Asian languages roundtable and code challenge

ropensci / textworkshop17

Text Workshop at the London School of Economics, April 2017

21 stars 7 forks source link

Asian languages roundtable and code challenge #3

Open kbenoit opened 7 years ago

kbenoit commented 7 years ago

What if we set out a series of text texts in Chinese, Japanese, and Korean for testing by various packages. The challenge could be, as applicable:

tokenise words and sentences
tag parts of speech
select tokens through pattern matching
create a document-term matrix
attempt analysis using the document-term matrix or other constructed data objects

kasperwelbers commented 7 years ago

While we (i.e. Wouter van Atteveldt and I) haven't really looked into Chinese, Japanese and Korean texts yet, I would love to see how other package currently deal with this. For AmCAT (non-R software), which uses Elasticsearch, we were recently looking into the icu_tokenizer which seemed to do well (though it's hard for me to validate, not speaking the language and all).

I therefore suspect that stringi (which uses ICU) should work well too, but would appreciate to hear more from people who actually tried this.

gagolews commented 7 years ago

For tokenizing words and sentences in stringi, take a look at the stri_split_boundaries function (among others). I don't speak any of C-J-K, so a feedback is needed.

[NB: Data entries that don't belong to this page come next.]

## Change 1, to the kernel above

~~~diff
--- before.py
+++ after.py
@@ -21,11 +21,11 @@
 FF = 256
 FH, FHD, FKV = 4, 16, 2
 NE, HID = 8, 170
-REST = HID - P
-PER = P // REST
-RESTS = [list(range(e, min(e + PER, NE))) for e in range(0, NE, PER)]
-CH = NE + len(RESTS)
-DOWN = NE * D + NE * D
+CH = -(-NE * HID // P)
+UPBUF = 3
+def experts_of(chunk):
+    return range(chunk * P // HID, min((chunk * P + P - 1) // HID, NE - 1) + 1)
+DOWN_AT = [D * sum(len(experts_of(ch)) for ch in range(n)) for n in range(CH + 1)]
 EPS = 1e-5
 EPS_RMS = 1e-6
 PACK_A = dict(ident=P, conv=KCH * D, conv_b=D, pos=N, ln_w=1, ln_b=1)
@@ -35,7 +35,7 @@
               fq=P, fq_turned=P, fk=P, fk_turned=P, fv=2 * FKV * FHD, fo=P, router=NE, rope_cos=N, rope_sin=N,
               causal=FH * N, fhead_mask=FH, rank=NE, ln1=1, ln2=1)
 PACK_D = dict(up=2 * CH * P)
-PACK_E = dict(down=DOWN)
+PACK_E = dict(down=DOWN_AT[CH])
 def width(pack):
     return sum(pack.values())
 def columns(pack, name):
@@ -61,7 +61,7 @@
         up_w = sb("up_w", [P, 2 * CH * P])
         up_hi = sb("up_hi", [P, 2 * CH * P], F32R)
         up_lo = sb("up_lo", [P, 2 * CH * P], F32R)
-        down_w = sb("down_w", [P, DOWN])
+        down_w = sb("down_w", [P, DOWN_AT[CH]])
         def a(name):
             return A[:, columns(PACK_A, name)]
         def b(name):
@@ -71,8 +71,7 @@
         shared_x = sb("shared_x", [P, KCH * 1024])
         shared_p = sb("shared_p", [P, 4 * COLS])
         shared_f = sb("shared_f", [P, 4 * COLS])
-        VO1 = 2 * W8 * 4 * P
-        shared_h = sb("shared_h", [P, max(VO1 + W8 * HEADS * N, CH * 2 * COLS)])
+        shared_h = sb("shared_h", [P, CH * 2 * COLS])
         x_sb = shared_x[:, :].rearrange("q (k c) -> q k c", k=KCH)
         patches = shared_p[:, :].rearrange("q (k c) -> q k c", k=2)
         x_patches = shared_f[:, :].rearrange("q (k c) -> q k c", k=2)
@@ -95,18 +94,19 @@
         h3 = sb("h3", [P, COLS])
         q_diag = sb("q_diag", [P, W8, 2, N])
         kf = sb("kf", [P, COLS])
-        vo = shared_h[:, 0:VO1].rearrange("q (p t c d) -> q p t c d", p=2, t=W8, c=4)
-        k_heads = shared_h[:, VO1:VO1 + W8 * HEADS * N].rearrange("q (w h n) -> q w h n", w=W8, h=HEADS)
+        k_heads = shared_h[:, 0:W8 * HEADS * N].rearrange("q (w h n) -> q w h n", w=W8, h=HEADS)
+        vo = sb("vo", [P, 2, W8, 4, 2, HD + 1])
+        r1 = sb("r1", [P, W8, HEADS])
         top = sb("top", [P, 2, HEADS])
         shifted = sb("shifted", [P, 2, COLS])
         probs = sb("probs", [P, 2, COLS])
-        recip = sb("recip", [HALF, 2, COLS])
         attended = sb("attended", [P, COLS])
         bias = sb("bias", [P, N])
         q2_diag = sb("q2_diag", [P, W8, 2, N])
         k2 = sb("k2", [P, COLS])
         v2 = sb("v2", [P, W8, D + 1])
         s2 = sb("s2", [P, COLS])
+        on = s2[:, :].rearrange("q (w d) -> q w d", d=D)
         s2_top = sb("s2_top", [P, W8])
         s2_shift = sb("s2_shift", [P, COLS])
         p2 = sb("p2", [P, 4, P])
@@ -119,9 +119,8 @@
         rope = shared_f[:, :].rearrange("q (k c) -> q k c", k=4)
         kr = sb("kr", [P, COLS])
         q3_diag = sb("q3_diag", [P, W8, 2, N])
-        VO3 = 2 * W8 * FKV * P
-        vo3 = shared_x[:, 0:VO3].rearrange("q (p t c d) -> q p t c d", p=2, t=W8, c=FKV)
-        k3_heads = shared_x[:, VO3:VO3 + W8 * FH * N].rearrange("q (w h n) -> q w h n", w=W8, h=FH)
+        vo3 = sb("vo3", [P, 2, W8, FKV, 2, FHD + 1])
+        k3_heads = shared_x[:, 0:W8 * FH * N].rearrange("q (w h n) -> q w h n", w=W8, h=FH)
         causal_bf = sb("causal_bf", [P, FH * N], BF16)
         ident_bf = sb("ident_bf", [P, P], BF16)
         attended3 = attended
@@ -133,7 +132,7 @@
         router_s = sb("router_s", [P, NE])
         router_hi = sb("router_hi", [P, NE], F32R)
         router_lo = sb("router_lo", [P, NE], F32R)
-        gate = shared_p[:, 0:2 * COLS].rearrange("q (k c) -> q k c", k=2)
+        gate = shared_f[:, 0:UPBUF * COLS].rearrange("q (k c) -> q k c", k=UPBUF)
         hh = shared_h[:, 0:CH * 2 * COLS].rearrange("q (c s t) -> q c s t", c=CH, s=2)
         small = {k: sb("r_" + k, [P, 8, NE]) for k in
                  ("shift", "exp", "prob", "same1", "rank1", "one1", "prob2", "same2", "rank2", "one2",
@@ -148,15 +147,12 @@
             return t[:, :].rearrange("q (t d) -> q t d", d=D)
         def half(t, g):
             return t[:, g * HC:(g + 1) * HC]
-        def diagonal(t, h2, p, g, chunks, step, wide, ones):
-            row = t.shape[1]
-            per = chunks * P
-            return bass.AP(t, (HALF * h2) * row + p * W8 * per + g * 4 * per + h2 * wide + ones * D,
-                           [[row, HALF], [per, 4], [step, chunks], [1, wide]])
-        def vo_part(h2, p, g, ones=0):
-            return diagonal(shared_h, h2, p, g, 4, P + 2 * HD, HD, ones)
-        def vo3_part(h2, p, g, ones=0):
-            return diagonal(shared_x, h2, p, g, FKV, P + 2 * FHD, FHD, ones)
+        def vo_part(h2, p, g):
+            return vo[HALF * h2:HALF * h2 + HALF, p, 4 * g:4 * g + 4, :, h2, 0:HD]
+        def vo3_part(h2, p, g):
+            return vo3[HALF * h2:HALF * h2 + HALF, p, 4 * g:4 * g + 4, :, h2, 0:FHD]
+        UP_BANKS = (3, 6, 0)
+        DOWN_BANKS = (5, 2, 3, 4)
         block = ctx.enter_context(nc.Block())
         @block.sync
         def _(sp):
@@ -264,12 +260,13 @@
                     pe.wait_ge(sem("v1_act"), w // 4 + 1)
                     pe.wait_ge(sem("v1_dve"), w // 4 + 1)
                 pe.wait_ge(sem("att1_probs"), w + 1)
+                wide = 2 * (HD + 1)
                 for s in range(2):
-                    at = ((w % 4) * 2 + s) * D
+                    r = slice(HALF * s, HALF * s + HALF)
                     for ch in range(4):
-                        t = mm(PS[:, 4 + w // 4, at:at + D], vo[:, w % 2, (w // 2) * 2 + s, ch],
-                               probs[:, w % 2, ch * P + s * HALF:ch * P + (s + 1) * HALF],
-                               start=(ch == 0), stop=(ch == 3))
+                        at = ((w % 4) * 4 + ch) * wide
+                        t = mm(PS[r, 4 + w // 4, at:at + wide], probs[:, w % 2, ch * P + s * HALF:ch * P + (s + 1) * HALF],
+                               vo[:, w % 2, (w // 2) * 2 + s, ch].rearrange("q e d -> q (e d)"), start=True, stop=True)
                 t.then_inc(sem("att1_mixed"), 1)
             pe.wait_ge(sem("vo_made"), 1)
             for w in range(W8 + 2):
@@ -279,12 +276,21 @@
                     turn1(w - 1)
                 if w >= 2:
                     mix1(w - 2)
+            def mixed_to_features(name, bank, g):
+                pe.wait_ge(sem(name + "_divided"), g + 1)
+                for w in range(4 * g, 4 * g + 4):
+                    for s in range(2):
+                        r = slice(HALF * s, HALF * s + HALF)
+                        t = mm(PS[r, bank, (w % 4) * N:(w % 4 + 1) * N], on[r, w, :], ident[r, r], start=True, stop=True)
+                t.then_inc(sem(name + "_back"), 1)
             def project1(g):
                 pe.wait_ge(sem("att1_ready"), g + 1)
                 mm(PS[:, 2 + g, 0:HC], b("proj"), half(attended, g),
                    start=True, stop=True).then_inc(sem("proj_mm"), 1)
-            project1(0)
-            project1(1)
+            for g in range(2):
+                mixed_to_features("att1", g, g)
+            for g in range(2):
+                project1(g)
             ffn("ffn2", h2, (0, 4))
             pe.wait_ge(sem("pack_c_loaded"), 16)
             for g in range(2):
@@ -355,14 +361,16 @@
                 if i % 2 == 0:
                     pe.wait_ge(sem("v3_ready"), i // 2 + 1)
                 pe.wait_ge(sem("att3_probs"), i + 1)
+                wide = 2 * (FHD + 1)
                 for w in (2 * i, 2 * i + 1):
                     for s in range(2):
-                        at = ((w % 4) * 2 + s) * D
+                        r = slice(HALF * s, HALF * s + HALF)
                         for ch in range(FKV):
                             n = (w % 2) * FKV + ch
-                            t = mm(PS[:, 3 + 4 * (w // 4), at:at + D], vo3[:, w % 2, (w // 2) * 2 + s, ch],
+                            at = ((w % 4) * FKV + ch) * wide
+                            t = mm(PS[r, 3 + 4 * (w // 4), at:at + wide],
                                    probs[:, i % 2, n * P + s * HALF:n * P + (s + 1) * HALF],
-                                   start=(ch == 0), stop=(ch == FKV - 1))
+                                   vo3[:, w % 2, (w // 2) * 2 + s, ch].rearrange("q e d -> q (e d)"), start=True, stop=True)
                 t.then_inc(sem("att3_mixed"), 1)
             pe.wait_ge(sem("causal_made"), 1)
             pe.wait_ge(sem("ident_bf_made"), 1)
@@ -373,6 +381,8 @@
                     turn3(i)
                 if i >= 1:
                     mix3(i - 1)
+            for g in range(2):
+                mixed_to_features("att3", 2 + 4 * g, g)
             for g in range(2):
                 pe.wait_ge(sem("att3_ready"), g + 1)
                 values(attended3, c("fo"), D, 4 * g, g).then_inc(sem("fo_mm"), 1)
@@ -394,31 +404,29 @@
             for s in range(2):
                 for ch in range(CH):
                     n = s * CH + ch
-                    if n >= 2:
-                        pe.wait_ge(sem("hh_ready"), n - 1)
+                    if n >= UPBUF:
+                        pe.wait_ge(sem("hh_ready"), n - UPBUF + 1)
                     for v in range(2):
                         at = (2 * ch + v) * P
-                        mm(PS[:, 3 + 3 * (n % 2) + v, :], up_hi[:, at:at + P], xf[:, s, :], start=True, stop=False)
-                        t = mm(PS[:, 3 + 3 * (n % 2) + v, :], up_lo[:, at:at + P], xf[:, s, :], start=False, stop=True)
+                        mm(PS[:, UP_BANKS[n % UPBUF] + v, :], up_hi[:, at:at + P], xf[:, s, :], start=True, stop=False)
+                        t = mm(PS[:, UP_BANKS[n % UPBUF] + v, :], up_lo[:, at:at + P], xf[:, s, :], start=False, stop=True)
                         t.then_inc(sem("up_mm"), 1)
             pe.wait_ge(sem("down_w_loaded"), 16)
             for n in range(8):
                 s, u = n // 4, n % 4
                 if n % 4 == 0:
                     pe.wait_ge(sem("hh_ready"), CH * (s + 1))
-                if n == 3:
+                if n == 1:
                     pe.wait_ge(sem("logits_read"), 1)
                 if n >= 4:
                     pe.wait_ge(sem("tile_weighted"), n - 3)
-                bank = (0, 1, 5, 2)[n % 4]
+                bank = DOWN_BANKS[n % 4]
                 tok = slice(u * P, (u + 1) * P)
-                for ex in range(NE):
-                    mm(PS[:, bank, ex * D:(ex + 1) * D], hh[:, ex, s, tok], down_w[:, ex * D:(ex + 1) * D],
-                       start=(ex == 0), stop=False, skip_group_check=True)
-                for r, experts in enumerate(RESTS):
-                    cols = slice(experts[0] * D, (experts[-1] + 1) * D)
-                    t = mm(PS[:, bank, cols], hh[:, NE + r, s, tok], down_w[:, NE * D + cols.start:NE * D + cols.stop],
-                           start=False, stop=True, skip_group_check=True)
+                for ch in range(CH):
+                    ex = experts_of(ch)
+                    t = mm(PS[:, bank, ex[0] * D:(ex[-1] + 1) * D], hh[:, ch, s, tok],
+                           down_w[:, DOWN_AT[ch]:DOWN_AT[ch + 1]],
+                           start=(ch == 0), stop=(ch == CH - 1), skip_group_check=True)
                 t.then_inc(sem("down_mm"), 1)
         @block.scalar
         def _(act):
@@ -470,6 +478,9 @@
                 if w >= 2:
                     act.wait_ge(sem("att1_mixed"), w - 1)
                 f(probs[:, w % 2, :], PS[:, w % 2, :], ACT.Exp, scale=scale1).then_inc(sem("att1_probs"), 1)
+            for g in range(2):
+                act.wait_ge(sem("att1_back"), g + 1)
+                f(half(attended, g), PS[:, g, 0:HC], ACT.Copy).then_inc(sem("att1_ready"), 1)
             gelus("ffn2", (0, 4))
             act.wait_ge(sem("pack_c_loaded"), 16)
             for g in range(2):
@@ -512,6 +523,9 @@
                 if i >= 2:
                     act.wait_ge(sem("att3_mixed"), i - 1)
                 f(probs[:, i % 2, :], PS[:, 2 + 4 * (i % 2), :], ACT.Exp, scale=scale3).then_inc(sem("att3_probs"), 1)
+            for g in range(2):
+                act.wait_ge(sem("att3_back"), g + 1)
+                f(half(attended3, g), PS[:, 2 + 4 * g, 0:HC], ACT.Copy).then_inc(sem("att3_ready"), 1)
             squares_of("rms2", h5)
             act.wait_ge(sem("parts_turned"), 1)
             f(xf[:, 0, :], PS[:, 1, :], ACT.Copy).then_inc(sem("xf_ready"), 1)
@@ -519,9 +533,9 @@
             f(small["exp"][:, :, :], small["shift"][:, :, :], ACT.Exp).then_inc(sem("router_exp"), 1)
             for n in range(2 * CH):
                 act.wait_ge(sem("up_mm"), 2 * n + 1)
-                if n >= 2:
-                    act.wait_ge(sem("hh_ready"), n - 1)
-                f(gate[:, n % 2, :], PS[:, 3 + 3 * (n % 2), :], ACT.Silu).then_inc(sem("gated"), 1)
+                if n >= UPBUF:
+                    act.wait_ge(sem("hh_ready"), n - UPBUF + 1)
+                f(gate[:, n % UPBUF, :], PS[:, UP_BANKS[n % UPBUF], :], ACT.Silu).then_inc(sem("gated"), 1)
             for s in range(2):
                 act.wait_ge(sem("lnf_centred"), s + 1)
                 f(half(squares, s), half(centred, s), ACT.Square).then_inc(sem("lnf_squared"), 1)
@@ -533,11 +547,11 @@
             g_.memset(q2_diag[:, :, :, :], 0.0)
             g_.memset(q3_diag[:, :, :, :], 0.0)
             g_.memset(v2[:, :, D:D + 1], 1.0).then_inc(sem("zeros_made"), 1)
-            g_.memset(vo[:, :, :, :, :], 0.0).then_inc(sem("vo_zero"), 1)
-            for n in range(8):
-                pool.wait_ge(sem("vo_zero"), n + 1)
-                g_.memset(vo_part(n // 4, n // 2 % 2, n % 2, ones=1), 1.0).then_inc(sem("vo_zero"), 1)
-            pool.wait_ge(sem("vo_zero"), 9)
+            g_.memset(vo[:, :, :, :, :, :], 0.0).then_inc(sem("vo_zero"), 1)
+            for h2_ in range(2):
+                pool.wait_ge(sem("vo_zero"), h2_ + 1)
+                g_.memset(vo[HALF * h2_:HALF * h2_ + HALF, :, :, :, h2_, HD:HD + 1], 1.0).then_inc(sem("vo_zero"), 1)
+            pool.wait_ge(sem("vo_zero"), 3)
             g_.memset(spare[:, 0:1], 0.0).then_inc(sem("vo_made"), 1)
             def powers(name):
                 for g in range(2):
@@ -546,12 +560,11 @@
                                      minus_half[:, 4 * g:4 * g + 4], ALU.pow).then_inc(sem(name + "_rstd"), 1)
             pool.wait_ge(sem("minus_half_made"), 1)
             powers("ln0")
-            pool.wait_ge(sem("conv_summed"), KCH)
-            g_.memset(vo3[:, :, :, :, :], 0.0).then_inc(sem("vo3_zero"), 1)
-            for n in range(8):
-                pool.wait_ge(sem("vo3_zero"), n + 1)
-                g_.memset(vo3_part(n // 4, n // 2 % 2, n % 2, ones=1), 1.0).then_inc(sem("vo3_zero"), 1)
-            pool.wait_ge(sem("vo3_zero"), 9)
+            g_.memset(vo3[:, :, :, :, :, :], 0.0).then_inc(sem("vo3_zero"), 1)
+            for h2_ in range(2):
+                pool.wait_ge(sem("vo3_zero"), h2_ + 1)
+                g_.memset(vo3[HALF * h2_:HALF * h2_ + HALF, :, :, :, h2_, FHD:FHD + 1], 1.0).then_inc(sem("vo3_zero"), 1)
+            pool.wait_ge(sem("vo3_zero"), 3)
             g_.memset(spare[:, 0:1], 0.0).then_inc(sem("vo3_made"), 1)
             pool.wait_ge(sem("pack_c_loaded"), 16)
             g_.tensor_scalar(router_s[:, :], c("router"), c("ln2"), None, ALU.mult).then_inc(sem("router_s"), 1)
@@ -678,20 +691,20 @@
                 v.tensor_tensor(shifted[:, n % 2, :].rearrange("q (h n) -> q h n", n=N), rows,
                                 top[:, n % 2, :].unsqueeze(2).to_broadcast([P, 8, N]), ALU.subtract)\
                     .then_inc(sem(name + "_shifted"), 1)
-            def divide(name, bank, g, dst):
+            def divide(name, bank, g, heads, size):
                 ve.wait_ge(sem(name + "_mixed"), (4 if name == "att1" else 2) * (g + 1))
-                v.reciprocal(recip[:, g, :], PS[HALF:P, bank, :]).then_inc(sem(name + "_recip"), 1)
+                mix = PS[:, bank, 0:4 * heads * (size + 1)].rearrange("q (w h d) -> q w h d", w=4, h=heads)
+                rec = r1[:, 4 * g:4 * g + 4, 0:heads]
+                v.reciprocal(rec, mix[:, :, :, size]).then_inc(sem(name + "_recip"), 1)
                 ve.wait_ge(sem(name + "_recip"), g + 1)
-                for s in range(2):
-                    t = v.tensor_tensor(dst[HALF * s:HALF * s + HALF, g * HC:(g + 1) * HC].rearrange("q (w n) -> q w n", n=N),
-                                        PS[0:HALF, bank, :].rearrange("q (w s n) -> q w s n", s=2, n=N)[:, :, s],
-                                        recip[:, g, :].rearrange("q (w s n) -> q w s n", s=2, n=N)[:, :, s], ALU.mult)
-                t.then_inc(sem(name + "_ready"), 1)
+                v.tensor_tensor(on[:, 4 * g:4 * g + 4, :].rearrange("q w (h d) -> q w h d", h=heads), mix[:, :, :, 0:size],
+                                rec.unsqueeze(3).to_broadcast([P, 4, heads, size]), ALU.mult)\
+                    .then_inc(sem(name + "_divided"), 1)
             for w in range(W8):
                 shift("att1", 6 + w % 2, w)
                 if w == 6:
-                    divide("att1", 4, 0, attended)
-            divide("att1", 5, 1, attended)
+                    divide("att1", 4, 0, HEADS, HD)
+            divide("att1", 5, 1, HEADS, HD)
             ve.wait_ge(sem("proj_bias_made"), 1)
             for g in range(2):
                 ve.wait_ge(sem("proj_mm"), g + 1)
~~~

kbenoit commented 7 years ago

Actually our tests have shown that stri_split_boundaries() (which is used by both tokenizers and quanteda) works very well for Japanese and Chinese word segmentation. I was thinking that a "CJK" roundtable would demonstrate some of that as well as identify other challenges perhaps more difficult to solve.

lmullen commented 7 years ago

I'd be glad to modify the tokenizers package, or to write new documentation, so that it can work with non-Western languages. I'd just need to collaborate with someone who knows the language.